É, pois, essa mesma suspeita irônica que recai sobre os posicionamentos atribuídos aos 
personagens  de  “Las  amigas”.  Não  seriam  certas  imagens  que  podem  compor  com 
imaginários através do enredo de La frontera um transparecer de posicionamentos intelectuais 
do  próprio  Carlos  Fuentes  sobre  as  relações  de  alteridade  suscitadas  no  romance?  Tais 
posicionamentos parecem responder pela utilização, pela transposição e interposição literária 
de intersecções identitárias, às quais denomino, dada a observação de seu uso em La frontera 
de cristal, de “mex-(anglo)-chicanidades”.  
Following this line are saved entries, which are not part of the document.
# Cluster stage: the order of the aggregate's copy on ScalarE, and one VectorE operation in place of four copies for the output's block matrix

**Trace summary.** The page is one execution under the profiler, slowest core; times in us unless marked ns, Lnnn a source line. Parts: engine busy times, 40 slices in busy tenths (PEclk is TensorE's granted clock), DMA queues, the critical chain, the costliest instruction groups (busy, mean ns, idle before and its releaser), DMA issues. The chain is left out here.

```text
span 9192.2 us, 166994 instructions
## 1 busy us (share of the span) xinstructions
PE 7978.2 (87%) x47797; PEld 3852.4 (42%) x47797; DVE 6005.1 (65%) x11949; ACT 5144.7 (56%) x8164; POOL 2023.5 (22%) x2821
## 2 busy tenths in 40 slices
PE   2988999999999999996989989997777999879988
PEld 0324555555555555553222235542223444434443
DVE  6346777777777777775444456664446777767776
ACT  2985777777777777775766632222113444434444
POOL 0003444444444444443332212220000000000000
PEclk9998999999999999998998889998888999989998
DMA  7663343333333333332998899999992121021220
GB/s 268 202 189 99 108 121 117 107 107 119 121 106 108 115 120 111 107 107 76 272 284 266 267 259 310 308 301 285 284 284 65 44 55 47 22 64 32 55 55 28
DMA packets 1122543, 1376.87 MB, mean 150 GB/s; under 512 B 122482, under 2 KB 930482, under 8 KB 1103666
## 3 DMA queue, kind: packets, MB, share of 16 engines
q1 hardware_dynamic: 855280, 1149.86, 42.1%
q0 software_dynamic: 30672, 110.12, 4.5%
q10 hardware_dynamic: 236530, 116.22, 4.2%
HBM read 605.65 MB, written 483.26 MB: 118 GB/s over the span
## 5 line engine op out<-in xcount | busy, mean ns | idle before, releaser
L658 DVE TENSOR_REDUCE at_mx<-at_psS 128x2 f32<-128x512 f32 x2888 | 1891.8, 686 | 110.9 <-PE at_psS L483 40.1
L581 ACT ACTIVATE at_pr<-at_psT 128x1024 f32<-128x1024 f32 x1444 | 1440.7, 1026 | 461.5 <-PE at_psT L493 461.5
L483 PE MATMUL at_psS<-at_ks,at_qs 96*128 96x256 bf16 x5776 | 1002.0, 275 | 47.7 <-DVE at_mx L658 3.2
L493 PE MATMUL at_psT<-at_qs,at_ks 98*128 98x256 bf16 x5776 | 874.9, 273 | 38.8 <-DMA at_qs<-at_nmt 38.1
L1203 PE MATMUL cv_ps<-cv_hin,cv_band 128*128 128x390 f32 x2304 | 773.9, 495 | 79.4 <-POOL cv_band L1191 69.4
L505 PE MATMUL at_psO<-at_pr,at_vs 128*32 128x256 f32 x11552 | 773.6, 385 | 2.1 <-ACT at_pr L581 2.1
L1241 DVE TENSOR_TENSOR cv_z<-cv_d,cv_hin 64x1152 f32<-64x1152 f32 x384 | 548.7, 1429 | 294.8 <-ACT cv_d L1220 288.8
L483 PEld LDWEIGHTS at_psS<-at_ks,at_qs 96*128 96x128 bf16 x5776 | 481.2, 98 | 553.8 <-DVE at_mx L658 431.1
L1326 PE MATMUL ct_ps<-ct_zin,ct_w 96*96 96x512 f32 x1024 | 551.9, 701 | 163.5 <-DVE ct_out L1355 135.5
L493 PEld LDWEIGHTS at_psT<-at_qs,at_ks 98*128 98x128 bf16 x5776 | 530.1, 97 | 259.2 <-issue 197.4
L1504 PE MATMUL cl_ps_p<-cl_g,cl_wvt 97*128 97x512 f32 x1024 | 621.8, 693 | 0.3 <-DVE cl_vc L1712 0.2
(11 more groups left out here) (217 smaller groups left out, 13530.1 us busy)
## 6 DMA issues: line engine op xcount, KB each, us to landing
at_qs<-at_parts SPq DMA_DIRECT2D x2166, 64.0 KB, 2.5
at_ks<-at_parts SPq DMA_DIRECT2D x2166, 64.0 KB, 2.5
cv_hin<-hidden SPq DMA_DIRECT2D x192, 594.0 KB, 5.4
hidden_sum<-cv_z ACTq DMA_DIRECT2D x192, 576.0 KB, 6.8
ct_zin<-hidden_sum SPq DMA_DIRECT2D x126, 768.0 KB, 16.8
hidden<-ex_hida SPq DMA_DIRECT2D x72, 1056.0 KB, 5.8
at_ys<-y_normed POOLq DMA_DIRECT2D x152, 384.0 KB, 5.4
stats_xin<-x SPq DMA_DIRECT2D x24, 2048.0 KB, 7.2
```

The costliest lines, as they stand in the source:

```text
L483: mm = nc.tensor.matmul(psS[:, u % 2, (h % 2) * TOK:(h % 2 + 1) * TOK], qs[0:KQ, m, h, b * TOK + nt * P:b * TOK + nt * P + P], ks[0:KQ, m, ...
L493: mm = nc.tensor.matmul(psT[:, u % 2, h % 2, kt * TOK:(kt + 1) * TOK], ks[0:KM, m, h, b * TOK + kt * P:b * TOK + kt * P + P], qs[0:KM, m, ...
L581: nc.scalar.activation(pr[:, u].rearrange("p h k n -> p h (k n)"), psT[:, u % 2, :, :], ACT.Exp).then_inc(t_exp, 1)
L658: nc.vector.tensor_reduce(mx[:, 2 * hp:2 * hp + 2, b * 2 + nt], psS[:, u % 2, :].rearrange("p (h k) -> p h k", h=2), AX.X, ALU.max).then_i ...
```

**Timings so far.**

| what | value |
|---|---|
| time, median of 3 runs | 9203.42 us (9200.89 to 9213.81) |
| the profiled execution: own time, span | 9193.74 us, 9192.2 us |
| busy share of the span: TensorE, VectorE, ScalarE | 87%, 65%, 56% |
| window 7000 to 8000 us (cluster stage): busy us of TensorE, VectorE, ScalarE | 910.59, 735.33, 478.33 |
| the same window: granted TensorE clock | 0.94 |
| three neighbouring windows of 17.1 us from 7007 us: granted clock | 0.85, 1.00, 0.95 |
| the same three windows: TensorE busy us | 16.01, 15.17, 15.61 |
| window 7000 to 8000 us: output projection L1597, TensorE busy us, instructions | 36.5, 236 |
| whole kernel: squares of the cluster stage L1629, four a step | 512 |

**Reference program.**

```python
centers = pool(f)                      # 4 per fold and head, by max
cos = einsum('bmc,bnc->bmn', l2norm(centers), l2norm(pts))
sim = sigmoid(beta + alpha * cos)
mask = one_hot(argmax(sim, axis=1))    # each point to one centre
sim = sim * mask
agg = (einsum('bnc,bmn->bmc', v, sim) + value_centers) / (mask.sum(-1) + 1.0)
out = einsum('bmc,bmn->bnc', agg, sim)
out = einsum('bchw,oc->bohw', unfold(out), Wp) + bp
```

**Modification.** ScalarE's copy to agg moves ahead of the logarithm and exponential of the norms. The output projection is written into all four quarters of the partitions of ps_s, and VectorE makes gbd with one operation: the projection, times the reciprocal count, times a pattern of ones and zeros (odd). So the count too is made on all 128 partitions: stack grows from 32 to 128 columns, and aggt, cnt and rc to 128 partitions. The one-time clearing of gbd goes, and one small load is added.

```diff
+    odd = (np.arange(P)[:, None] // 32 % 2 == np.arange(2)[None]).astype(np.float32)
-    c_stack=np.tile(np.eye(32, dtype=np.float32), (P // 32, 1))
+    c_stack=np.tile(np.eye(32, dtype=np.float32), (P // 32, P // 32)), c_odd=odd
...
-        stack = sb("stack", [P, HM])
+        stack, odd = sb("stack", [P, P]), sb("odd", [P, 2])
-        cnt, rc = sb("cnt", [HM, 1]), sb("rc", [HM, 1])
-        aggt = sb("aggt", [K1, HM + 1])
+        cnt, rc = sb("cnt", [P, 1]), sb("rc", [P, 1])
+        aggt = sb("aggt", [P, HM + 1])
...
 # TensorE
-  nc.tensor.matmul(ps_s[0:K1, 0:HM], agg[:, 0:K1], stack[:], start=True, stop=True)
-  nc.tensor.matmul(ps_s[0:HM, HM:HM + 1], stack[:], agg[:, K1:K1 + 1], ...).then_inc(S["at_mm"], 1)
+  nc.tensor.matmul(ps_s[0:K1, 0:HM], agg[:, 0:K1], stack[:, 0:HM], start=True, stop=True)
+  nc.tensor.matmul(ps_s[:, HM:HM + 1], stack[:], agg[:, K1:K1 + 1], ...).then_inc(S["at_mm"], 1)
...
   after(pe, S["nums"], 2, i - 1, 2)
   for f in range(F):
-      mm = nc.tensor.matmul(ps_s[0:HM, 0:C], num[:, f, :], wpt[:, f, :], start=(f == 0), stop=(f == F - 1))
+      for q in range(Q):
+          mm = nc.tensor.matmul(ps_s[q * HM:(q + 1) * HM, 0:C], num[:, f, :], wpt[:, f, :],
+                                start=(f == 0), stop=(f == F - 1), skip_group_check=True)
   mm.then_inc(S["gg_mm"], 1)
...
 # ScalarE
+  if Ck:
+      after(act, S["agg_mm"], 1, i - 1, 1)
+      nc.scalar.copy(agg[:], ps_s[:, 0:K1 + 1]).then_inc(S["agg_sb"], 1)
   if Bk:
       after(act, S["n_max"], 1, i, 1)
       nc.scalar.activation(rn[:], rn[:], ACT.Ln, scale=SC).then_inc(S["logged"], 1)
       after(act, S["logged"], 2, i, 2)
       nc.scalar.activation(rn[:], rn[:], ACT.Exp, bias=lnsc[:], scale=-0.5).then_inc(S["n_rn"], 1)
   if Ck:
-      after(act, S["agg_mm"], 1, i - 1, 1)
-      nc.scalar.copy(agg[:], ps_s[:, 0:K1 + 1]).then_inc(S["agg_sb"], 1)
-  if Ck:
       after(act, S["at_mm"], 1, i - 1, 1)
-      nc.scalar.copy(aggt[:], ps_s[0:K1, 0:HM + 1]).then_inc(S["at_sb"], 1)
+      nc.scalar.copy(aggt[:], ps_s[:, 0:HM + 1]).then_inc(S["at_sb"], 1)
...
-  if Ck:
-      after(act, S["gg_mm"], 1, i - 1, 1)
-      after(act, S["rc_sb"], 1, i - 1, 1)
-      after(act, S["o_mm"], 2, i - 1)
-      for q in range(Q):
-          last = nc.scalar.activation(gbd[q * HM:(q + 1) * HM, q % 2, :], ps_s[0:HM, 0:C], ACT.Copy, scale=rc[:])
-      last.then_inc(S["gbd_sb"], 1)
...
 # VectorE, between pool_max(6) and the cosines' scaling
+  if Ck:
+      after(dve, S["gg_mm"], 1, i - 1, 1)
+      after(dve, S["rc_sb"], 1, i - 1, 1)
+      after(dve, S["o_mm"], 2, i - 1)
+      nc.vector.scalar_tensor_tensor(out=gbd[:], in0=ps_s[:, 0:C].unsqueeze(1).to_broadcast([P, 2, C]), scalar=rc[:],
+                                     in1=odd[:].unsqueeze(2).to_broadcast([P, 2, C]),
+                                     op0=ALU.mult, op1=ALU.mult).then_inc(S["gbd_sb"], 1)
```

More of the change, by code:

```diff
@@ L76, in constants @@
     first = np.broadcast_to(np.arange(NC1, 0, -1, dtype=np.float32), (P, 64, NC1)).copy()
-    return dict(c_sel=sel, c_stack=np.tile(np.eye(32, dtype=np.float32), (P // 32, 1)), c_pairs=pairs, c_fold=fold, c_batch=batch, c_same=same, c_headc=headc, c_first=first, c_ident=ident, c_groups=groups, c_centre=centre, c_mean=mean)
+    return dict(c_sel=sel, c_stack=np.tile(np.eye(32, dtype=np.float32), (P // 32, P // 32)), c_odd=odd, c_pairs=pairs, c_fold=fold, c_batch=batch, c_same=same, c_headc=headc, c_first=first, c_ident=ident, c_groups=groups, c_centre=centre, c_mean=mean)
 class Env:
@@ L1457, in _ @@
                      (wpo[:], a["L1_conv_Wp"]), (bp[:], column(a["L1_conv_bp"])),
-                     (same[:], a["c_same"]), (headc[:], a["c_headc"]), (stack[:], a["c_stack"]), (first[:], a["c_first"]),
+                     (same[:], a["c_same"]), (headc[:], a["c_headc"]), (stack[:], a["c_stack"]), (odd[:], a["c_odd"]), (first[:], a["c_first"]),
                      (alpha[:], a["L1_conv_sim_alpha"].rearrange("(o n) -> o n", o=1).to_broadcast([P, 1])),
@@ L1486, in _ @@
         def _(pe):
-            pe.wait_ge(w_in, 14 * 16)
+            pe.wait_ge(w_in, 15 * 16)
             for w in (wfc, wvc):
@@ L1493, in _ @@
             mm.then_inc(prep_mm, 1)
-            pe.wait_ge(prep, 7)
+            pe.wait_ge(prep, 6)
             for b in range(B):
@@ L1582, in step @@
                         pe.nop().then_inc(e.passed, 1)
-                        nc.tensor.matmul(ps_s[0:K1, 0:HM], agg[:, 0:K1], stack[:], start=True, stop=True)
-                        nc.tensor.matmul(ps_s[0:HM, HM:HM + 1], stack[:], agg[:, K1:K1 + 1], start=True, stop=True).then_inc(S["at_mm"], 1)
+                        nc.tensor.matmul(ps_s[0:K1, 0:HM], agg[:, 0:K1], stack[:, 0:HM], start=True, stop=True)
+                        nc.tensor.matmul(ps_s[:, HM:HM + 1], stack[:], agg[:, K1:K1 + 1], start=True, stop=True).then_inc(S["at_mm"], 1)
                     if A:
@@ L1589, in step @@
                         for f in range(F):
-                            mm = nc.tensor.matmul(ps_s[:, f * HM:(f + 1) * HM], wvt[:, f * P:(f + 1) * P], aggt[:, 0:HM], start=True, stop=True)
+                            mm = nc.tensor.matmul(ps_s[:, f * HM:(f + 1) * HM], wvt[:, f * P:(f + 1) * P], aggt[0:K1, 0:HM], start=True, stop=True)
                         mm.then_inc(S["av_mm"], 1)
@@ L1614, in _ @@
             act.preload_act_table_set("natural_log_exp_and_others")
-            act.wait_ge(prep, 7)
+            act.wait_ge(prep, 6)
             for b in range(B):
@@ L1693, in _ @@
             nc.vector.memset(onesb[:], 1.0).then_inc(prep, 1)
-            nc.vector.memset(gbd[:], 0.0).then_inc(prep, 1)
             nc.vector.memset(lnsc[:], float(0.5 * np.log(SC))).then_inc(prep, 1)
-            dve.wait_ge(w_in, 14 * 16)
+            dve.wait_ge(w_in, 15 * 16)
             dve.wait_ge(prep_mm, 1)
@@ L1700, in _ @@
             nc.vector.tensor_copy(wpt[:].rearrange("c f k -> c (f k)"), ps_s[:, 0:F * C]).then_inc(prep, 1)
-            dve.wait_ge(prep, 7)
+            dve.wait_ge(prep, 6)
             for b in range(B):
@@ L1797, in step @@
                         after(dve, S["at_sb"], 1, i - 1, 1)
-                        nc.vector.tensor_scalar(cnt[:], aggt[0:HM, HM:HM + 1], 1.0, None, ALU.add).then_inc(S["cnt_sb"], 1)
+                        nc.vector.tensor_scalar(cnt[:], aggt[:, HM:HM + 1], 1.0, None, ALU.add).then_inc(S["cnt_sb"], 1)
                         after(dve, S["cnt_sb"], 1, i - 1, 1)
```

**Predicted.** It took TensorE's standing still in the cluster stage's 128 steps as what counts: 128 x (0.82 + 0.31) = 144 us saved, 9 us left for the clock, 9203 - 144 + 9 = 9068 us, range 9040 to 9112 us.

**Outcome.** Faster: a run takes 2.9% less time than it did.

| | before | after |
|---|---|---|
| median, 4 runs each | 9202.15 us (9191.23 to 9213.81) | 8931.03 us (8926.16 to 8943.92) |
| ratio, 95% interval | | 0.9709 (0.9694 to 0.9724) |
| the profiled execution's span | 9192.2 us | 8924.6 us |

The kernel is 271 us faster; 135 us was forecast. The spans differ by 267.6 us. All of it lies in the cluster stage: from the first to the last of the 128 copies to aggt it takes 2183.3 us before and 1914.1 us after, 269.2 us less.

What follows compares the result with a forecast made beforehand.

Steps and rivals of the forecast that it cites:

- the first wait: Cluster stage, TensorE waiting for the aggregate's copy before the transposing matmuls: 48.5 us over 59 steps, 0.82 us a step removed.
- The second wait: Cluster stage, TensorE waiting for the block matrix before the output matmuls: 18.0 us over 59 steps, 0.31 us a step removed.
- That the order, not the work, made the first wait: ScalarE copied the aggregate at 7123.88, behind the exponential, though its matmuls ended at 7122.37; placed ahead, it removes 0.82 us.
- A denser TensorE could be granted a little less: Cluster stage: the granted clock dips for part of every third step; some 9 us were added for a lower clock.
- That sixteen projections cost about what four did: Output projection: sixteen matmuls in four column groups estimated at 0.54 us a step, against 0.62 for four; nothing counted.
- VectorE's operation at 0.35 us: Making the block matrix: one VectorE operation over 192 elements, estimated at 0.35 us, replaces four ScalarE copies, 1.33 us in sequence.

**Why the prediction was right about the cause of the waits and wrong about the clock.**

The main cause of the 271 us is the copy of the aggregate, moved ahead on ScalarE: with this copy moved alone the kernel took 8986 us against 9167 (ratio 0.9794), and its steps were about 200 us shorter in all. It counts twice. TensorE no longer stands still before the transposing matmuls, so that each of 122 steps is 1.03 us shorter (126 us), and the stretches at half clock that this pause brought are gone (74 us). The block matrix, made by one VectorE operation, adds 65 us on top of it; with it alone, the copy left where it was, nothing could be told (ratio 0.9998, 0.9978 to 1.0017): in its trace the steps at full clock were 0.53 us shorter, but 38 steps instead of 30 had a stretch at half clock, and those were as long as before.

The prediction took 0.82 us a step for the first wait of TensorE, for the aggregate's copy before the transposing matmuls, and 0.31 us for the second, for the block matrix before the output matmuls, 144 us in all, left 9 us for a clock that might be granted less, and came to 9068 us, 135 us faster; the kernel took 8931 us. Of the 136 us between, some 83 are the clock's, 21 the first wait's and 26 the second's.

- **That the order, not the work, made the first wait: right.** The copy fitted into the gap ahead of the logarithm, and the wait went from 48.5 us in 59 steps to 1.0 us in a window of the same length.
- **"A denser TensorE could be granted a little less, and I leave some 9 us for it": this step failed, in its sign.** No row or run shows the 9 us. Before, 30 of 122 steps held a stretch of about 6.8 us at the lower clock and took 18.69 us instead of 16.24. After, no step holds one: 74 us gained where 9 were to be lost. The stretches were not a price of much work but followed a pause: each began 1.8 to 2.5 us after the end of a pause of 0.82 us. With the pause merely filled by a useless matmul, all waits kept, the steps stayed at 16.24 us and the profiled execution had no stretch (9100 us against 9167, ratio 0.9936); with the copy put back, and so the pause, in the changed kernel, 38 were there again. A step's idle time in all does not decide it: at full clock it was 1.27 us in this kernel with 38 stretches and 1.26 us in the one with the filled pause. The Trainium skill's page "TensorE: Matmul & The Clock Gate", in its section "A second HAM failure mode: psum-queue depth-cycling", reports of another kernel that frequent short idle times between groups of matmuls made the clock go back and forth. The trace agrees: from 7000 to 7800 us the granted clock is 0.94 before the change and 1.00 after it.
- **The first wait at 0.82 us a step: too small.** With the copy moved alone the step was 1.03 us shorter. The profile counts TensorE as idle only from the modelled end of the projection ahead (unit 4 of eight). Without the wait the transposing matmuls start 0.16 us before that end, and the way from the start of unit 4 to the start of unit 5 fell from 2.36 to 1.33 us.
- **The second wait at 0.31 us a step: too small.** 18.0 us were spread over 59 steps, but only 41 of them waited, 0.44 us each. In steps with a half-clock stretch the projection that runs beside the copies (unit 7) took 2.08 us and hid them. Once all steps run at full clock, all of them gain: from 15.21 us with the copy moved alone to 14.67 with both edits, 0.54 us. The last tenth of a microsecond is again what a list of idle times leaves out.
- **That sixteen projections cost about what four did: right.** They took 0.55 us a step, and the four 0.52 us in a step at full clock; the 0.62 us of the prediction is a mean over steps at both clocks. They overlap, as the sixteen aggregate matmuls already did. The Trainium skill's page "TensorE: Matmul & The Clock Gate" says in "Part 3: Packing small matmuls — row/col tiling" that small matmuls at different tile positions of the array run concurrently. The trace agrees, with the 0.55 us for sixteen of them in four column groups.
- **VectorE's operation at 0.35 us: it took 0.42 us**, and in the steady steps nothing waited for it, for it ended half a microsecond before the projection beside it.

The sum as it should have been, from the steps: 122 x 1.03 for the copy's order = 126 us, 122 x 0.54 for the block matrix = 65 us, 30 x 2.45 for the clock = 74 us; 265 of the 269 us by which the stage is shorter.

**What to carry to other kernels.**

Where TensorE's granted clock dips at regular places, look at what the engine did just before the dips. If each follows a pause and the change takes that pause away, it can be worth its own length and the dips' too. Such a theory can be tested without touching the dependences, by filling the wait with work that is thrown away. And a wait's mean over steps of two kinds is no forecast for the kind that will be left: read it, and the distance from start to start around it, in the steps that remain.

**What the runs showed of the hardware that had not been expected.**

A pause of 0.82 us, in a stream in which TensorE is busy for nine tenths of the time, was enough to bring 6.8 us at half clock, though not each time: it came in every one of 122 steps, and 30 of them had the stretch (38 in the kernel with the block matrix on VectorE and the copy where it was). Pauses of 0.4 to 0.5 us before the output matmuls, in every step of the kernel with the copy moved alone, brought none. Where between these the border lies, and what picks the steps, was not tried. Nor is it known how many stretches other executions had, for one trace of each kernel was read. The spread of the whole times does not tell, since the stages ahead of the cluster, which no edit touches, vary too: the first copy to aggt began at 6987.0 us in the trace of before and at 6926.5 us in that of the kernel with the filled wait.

No romance de Carlos Fuentes ora trabalhado sobressaem  certas ações na escolha de 
personagens que terminam por encarnar tipos ou tipificados são. Dentre tais ações vinculados 
estão, como tenho demonstrado até aqui, o desenvolvimento de situações narrativas por meio 
do tropo amplificado ao qual chamo de metáfora ampla e sua consequente interligação com a 
caracterização  de  personagens  específicos  através  de  metonimizações  o  mais  das  vezes 
hiperonímicas, verdadeiras sentenças e totalidades metonímicas que, por intermédio de outras 
ações de escolha narrativa, (re)desenham moldes identitários. São essas ações que interagem 
junto e com a  metonímia em  La frontera  as que  seguem:  a descrição (recurso suscitador de 
imagem também  fundamental  no desenrolar e estabelecimento da  metáfora ampla); o pinçar 
personagens  para  destaque;  e  a  devida  distinção  que  se  opera  na  definição  literária  de  seus 
traços, tanto físicos quanto comportamentais. 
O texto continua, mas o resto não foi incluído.